Floating Point -- Mark Smotherman

Clemson University
CPSC 464/664 Lecture Notes
Fall 2002
Mark Smotherman

Integer and Floating Point Arithmetic

Integer Arithmetic
1. ripple carry adder => 2n gate delays, so fast arithmetic needs carry predict
2. unsigned multiplication by 3-register data path, add and shift logic
3. unsigned division by 3-register data path, shift and subtract logic (need extra bit in registers and in adder path; restoring and non-restoring algorithms)
4. sign notation is 2's complement (one zero, easier addition)

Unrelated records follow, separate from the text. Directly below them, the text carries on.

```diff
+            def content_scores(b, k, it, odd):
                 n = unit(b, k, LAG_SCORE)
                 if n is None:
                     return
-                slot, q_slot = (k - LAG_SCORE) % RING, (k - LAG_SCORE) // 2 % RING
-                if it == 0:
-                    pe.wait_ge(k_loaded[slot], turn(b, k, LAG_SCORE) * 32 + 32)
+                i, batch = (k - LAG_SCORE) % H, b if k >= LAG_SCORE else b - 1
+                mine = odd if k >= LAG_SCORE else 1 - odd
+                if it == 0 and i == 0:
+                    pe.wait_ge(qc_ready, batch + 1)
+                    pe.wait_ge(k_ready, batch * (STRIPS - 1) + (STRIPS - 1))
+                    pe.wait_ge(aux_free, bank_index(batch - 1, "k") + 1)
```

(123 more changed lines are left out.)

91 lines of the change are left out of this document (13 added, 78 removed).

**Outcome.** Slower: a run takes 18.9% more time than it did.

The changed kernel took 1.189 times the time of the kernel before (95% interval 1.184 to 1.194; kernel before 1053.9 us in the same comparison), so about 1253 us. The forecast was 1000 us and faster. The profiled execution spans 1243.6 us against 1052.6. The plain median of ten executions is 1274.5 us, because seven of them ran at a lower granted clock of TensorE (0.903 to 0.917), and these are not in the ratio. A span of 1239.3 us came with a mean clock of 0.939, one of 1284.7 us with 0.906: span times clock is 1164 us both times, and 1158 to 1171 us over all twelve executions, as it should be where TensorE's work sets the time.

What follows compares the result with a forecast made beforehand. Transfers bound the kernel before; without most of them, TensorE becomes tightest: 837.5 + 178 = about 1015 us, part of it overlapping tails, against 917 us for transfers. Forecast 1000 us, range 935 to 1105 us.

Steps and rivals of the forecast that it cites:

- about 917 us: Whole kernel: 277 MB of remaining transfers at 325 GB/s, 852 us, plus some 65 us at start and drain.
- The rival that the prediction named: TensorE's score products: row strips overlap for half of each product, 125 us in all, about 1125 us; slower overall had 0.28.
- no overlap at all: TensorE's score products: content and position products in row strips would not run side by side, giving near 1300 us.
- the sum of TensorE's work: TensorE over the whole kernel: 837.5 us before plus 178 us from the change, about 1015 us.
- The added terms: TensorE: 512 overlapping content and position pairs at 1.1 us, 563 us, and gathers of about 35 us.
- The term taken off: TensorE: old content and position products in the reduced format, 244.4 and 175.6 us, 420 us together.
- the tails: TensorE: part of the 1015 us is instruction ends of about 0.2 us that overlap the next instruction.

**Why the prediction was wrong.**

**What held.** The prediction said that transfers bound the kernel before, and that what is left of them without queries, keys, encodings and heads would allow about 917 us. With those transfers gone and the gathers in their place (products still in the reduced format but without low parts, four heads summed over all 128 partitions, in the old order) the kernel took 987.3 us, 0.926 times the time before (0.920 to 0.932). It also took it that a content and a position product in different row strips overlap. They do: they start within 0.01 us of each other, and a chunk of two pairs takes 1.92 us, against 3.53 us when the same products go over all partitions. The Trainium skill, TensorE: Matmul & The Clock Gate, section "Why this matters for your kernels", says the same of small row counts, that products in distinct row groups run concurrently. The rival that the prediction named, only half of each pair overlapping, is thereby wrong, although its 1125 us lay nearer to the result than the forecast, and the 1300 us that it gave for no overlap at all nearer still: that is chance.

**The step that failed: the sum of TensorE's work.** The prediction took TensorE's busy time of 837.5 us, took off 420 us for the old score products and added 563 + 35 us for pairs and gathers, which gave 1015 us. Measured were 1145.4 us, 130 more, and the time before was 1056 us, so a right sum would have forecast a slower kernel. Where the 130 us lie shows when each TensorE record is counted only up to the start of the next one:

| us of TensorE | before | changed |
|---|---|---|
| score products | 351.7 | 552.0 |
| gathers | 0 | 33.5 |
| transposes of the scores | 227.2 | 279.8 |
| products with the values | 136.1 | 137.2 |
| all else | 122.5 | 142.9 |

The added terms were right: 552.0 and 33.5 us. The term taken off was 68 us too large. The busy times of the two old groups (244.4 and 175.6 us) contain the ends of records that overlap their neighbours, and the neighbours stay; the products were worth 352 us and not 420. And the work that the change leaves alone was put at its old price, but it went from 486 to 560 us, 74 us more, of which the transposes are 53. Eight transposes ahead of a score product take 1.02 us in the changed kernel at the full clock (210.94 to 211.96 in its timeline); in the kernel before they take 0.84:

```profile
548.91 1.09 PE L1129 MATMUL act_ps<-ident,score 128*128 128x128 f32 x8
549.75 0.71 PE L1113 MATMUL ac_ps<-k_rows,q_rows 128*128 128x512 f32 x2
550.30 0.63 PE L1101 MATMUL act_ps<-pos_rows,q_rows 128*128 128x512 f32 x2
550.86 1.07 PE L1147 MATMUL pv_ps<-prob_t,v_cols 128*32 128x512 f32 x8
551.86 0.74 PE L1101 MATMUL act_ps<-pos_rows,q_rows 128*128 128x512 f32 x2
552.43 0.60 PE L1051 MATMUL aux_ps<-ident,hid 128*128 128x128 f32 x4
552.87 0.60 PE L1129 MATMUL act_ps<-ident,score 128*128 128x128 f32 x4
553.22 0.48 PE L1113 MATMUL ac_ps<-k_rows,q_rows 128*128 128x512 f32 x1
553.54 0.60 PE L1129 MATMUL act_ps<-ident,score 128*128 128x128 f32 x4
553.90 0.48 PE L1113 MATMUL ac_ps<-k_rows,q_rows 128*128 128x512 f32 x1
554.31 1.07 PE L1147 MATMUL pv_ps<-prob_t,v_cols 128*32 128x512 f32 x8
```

5. signed multiplication by Booth recoding
6. signed division typically by first converting operands to unsigned
7. system issues
  1. multiple-cycle integer operations - e.g., multiplication
    1. single-step instruction
      1. library routines to call (or in-line) to obtain general case
      2. optimizing compiler generates short shift and add sequences for special cases (but note that integer overflow may not be correctly detected by shifts)

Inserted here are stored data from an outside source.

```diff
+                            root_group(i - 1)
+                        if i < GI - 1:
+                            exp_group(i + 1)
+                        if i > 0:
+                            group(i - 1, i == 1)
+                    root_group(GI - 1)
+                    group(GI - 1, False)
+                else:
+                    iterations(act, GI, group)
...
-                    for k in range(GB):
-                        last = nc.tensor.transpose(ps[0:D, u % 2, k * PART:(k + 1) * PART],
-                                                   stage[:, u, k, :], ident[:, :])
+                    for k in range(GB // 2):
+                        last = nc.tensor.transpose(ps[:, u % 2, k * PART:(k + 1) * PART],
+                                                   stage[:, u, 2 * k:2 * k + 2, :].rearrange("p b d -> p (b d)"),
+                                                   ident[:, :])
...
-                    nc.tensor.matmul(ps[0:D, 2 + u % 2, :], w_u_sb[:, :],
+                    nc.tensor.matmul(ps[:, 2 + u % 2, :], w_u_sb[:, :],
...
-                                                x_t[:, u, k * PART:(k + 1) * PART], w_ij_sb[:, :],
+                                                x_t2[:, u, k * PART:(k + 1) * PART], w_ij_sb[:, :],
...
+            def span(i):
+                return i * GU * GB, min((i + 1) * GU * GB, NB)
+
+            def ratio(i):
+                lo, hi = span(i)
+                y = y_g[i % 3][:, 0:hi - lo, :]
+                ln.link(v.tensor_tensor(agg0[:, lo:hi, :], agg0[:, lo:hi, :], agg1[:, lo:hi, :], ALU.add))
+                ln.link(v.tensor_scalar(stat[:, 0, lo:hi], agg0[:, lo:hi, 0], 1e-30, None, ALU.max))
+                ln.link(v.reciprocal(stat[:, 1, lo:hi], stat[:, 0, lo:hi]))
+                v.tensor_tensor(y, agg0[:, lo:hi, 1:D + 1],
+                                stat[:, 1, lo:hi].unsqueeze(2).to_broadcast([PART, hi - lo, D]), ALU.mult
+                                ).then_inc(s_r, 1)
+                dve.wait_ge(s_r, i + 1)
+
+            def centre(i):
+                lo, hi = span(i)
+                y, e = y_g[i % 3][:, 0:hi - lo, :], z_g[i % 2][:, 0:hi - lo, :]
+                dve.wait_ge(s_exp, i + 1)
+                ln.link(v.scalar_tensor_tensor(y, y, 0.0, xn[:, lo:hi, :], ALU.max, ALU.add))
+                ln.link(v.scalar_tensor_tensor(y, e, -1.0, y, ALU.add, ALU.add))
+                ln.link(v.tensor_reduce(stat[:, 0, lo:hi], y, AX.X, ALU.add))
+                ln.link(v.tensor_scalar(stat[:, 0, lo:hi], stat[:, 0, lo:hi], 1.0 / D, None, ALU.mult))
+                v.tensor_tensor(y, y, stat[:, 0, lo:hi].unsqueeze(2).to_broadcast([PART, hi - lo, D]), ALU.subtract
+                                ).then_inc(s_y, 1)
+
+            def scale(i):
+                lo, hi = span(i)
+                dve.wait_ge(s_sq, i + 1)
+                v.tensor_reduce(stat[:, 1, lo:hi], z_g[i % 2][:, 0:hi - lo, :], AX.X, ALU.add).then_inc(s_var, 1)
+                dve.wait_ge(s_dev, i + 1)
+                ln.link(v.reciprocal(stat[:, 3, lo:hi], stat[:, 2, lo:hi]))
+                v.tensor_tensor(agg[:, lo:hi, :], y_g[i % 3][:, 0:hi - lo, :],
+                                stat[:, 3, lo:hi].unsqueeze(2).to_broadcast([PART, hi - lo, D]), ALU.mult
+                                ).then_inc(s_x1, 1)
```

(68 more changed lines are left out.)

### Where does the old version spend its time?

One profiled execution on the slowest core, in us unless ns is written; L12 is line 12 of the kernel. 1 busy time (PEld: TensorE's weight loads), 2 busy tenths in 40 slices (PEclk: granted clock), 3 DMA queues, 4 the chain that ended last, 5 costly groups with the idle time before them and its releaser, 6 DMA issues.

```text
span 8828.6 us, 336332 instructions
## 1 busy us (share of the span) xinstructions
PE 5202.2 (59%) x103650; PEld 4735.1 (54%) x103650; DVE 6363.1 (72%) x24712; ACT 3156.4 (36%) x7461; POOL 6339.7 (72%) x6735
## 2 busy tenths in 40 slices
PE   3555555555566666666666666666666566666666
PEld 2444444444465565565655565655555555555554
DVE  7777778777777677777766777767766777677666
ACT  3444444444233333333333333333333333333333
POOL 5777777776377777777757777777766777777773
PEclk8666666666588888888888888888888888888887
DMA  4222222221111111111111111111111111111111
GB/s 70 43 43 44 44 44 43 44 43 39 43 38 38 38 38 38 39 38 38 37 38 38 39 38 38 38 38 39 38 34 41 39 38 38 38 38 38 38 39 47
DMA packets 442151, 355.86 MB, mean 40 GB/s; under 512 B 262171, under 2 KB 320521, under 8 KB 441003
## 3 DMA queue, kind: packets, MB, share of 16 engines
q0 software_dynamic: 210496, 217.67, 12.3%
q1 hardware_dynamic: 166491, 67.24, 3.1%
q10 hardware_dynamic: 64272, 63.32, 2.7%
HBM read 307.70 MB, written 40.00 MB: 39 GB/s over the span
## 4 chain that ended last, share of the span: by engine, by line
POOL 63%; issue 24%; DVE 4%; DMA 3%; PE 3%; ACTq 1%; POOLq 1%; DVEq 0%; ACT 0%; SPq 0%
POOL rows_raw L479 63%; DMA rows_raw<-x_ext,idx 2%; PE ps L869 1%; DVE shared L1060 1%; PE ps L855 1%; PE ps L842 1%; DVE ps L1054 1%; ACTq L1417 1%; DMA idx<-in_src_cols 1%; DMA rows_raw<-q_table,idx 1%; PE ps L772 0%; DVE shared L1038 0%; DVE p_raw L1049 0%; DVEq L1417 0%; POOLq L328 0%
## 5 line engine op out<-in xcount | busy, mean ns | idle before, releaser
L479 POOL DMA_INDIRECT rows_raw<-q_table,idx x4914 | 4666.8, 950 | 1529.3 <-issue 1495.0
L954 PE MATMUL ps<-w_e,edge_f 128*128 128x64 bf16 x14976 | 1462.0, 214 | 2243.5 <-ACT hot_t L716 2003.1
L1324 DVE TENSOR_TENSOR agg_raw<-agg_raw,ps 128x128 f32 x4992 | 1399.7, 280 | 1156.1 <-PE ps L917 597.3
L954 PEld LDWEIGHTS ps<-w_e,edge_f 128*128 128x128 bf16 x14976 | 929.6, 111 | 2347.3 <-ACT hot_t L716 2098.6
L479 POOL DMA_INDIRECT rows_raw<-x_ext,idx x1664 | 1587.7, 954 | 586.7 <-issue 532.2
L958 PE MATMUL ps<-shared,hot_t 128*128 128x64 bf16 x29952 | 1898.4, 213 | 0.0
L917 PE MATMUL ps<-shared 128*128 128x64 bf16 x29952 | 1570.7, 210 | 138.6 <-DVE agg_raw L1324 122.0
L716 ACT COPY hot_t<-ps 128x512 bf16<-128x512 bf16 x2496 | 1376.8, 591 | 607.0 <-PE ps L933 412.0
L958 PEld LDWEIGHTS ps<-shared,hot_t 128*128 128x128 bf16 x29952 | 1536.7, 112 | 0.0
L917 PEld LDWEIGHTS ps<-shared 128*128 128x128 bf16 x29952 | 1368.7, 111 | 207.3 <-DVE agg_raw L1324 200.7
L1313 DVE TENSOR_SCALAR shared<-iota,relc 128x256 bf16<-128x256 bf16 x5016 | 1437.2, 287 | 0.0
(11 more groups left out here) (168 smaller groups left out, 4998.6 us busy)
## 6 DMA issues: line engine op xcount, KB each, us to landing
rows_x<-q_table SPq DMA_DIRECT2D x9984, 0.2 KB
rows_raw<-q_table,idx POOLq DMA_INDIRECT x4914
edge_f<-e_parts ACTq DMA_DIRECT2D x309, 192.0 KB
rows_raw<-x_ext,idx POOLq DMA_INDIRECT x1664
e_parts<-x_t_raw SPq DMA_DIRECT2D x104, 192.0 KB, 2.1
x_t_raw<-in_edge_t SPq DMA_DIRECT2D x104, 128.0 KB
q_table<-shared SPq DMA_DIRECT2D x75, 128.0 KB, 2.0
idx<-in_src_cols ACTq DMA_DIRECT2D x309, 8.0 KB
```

    2. alternative is use of special function unit or FPU (but integer unit must stall until multiple-cycle operation is complete, or processor must support out-of-order completion)
  2. double-length operands => register pairs, or separate instructions to generate high and low
  3. signed integer overflow
    1. carry into sign bit differs from carry out of sign bit
    2. set condition code bit, trap to exception handler, or do nothing
    3. execution mode bit or separate instructions to provide different options
  4. multiple precision needs carry-out of previous operation as a third operand
Floating Point Arithmetic
1. floating point is an approximation of real numbers
  1. finite representation
    1. => results of certain calculations will be wrong!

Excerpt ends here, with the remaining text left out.